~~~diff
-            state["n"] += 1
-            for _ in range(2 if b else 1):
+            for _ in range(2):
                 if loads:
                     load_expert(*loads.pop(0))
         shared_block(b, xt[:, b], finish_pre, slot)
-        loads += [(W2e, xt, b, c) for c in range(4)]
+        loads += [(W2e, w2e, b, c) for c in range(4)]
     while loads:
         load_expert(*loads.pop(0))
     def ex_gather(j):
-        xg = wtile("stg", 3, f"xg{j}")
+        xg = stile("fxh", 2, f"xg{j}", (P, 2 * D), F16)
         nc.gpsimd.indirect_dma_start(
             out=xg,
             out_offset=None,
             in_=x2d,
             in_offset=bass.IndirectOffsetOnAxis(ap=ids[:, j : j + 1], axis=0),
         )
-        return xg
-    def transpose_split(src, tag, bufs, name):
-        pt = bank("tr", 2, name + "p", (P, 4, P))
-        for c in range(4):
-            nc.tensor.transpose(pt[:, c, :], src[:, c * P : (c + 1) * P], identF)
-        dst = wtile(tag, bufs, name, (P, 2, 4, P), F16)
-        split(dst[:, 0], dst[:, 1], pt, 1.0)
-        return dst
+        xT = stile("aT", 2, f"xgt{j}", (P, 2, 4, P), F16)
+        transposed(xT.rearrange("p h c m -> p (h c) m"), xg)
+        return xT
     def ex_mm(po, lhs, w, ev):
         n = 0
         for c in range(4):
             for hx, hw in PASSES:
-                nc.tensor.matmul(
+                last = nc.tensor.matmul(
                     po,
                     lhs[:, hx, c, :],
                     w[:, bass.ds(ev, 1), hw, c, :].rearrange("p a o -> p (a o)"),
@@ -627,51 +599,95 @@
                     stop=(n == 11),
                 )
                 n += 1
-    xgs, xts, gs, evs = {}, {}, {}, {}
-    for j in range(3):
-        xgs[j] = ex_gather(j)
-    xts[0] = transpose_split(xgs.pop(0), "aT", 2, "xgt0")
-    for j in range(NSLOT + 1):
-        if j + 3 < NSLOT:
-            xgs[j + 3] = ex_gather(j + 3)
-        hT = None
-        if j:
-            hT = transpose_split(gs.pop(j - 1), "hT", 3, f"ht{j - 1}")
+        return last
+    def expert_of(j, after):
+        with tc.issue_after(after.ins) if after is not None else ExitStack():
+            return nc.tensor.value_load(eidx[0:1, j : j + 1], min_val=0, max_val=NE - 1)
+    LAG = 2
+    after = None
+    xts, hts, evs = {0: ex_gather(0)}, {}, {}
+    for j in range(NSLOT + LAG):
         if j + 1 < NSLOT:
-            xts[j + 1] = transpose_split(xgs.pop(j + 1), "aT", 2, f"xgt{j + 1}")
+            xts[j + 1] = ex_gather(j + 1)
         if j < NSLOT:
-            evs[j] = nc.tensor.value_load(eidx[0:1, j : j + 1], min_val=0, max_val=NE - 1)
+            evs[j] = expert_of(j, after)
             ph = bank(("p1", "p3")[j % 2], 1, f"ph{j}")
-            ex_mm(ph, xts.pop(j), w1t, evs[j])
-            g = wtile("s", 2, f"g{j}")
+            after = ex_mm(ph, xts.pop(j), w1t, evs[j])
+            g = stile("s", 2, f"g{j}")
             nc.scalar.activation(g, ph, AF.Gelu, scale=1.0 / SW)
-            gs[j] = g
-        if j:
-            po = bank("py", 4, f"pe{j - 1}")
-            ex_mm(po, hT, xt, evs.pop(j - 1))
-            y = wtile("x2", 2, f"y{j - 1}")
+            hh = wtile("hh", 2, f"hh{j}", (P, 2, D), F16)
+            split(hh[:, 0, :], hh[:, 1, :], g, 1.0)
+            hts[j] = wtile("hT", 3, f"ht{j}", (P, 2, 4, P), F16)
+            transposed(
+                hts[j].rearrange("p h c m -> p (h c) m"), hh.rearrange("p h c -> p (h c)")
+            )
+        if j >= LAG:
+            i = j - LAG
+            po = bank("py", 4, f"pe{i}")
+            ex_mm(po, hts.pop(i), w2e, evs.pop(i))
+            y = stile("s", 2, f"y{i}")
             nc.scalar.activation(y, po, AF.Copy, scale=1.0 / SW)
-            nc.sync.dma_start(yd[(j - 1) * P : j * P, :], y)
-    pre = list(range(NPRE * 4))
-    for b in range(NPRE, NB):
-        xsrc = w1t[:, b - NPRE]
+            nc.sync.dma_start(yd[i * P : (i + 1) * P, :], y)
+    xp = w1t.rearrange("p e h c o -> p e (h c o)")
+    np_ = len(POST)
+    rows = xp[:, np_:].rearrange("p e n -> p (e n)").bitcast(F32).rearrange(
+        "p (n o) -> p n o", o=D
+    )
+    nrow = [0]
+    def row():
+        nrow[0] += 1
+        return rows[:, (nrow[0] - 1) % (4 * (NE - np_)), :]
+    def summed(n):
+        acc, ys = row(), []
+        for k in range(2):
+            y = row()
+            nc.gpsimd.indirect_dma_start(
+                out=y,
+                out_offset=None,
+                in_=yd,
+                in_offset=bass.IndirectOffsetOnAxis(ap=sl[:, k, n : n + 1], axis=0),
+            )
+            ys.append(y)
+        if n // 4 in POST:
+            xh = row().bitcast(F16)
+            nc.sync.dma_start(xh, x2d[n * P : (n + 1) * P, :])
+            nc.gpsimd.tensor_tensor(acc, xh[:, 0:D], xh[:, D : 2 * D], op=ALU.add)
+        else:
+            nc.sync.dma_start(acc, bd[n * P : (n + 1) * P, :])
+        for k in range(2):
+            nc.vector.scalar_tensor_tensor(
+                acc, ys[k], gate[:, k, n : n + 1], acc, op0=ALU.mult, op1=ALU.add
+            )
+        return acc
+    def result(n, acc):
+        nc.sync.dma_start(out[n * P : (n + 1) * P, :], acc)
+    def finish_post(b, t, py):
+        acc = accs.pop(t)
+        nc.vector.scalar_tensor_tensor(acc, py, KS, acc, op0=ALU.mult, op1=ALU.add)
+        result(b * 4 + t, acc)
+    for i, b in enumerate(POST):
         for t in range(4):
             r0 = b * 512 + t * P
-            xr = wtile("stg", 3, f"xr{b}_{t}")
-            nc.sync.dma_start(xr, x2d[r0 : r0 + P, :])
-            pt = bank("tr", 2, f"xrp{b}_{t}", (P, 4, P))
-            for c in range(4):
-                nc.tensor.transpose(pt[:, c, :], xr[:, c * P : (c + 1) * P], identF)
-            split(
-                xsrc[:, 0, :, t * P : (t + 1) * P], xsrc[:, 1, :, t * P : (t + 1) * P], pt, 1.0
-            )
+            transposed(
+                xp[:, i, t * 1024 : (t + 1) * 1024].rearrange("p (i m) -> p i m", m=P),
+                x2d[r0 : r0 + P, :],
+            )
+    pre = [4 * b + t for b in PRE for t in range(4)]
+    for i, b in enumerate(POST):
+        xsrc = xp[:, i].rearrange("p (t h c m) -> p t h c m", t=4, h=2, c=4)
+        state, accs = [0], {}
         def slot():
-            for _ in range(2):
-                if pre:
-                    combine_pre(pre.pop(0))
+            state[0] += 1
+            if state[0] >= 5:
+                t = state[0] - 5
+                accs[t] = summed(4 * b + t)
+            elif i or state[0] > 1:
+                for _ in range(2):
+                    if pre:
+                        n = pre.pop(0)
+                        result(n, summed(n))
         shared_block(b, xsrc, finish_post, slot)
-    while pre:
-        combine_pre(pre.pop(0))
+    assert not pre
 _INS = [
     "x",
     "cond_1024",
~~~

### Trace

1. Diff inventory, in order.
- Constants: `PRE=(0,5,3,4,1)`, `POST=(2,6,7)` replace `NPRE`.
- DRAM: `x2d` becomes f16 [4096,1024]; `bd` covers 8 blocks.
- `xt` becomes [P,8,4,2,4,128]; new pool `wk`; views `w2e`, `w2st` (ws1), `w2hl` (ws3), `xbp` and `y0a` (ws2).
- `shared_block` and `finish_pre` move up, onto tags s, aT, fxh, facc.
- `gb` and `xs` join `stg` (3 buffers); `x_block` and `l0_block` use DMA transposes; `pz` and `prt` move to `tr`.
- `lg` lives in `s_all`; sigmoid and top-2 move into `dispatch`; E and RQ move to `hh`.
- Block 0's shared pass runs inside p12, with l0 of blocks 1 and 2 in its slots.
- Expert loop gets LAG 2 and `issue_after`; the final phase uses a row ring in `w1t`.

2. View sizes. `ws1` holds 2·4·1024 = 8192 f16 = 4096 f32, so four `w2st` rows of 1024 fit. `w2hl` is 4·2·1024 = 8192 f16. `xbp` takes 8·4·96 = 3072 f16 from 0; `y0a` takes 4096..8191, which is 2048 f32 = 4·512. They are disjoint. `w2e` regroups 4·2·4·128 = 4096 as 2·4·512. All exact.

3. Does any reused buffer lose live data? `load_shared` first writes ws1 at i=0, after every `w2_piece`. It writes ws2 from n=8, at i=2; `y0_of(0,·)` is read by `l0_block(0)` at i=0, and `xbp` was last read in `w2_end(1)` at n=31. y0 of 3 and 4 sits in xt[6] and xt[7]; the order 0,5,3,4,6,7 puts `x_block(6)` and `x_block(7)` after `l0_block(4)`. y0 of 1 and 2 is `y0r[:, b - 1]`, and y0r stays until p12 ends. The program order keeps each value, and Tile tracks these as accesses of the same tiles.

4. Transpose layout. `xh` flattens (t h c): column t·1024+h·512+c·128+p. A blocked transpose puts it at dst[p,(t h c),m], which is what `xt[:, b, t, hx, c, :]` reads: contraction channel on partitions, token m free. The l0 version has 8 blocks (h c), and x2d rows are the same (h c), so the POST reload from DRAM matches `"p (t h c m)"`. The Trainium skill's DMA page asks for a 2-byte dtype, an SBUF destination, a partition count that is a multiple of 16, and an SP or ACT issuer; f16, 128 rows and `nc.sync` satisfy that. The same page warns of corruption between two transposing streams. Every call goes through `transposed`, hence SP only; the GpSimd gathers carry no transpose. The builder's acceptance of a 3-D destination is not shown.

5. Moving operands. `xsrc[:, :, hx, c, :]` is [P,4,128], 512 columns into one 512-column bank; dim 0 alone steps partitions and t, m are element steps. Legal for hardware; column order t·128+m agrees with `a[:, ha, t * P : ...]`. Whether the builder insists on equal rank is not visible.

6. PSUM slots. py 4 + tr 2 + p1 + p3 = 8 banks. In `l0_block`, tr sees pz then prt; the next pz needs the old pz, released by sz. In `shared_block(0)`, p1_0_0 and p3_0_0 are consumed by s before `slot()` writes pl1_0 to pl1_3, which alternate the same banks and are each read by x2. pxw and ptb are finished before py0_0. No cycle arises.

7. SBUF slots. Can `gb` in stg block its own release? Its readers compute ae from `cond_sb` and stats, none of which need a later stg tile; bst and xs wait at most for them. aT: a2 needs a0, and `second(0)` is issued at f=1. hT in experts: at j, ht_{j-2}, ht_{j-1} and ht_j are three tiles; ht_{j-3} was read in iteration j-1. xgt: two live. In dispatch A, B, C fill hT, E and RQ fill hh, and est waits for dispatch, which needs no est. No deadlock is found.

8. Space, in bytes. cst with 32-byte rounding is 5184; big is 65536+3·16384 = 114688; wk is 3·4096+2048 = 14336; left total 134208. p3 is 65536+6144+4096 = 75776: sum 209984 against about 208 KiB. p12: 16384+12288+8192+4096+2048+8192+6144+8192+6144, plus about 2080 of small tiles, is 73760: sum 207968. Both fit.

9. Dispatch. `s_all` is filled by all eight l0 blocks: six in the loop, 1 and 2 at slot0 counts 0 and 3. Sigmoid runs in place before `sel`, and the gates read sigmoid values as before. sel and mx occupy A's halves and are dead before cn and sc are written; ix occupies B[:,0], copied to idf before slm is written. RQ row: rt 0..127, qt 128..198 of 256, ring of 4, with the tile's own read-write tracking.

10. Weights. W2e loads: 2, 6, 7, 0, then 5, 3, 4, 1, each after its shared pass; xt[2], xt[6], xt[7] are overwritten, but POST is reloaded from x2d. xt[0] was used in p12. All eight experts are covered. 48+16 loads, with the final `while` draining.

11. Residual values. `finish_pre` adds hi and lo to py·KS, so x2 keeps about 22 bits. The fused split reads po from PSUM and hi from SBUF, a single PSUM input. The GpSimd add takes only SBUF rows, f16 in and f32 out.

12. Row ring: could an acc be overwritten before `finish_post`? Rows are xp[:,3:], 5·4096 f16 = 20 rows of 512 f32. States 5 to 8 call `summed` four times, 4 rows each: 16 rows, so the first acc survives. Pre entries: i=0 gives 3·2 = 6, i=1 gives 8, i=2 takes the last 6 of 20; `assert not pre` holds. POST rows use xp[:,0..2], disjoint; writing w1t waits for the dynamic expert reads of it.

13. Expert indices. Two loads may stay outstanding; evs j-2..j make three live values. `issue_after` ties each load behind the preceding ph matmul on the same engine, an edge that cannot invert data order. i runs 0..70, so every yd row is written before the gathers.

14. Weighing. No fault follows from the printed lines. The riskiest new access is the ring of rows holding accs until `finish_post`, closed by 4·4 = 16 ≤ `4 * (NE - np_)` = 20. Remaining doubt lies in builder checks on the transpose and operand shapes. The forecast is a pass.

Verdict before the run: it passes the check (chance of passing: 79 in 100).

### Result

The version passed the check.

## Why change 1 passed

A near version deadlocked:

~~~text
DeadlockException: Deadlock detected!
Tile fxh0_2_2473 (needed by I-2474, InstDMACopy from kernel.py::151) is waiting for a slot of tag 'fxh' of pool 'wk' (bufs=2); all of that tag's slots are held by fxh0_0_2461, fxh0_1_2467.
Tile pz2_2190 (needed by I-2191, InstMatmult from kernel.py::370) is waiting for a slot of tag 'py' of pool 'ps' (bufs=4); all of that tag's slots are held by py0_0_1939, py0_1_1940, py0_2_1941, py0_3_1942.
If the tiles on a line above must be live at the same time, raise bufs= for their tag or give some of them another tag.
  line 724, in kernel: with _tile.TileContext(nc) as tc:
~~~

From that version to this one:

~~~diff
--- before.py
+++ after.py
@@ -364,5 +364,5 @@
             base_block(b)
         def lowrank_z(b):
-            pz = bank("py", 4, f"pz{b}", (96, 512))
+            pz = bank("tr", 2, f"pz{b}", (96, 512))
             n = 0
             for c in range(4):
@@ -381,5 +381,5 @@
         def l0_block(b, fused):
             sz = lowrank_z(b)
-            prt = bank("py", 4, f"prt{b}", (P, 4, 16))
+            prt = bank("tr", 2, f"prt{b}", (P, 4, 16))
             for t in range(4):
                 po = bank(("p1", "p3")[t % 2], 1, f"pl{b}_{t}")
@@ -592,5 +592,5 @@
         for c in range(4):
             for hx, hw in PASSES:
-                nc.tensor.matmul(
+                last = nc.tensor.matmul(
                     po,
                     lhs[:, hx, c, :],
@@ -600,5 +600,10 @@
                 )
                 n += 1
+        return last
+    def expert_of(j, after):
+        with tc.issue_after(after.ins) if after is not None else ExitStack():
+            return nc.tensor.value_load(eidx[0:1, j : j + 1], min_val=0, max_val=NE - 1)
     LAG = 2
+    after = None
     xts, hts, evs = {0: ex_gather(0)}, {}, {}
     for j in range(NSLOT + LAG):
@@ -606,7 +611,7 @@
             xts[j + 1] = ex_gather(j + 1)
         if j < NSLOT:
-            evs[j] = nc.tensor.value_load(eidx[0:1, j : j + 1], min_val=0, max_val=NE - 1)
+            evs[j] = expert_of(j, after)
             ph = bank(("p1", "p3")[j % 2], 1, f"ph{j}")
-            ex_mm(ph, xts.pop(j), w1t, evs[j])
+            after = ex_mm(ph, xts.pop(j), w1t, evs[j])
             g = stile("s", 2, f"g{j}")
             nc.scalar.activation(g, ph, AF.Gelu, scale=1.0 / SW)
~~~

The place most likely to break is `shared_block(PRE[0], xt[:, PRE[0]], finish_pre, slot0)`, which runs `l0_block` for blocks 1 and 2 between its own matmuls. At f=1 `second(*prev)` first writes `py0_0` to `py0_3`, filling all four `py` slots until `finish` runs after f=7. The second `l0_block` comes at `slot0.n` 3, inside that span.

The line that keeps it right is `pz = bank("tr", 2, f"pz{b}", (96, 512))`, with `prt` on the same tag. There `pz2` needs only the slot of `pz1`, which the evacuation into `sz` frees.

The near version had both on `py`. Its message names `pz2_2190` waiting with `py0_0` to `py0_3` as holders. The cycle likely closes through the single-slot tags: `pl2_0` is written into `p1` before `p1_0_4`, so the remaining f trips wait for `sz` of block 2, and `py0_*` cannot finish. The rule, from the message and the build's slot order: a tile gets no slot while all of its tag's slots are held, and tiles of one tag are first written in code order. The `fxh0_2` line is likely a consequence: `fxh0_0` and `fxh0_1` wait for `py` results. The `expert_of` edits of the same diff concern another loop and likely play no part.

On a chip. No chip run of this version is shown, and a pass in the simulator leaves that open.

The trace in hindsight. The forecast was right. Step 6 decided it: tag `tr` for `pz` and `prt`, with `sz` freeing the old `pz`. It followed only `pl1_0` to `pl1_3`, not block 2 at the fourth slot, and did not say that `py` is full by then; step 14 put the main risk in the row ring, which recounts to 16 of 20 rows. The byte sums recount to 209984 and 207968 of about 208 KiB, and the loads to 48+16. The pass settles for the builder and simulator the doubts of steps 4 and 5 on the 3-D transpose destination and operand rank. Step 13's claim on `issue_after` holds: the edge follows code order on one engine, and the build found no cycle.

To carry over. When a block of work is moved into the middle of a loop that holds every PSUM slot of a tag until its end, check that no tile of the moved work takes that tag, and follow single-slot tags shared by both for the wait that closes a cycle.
***
Both end lines included, restate word for word the lines above from the line with "8. Space, in" to the line with "10. Weights. W2e", and nothing else.

8. Space, in bytes. cst with 32-byte rounding is 5184; big is 65536+3·16384 = 114688; wk is 3·4096+2048 = 14336; left total 134208. p3 is 65536+6144+4096 = 75776: sum 209984 against about 208 KiB. p12: 16384+12288+8192+4096+2048+8192+6144+8192+6144, plus about 2080 of small tiles, is 73760: sum 207968. Both fit.

9. Dispatch. `s_all` is filled by all eight l0 blocks: six in the loop, 1 and 2 at slot0 counts 0 and 3. Sigmoid runs in place before `sel`, and the gates read sigmoid values as before. sel and mx occupy A's halves and are dead before cn and sc are written; ix occupies B[:,0], copied to idf before slm is written. RQ row: rt 0..127, qt 128..198 of 256, ring of 4, with the tile's own read-write tracking.

10. Weights. W2e loads: 2, 6, 7, 0, then 5, 3, 4, 1, each after its shared pass; xt[2], xt[6], xt[7] are overwritten, but POST is reloaded from x2d. xt[0] was used in p12. All eight experts are covered. 48+16 loads, with the final `while` draining.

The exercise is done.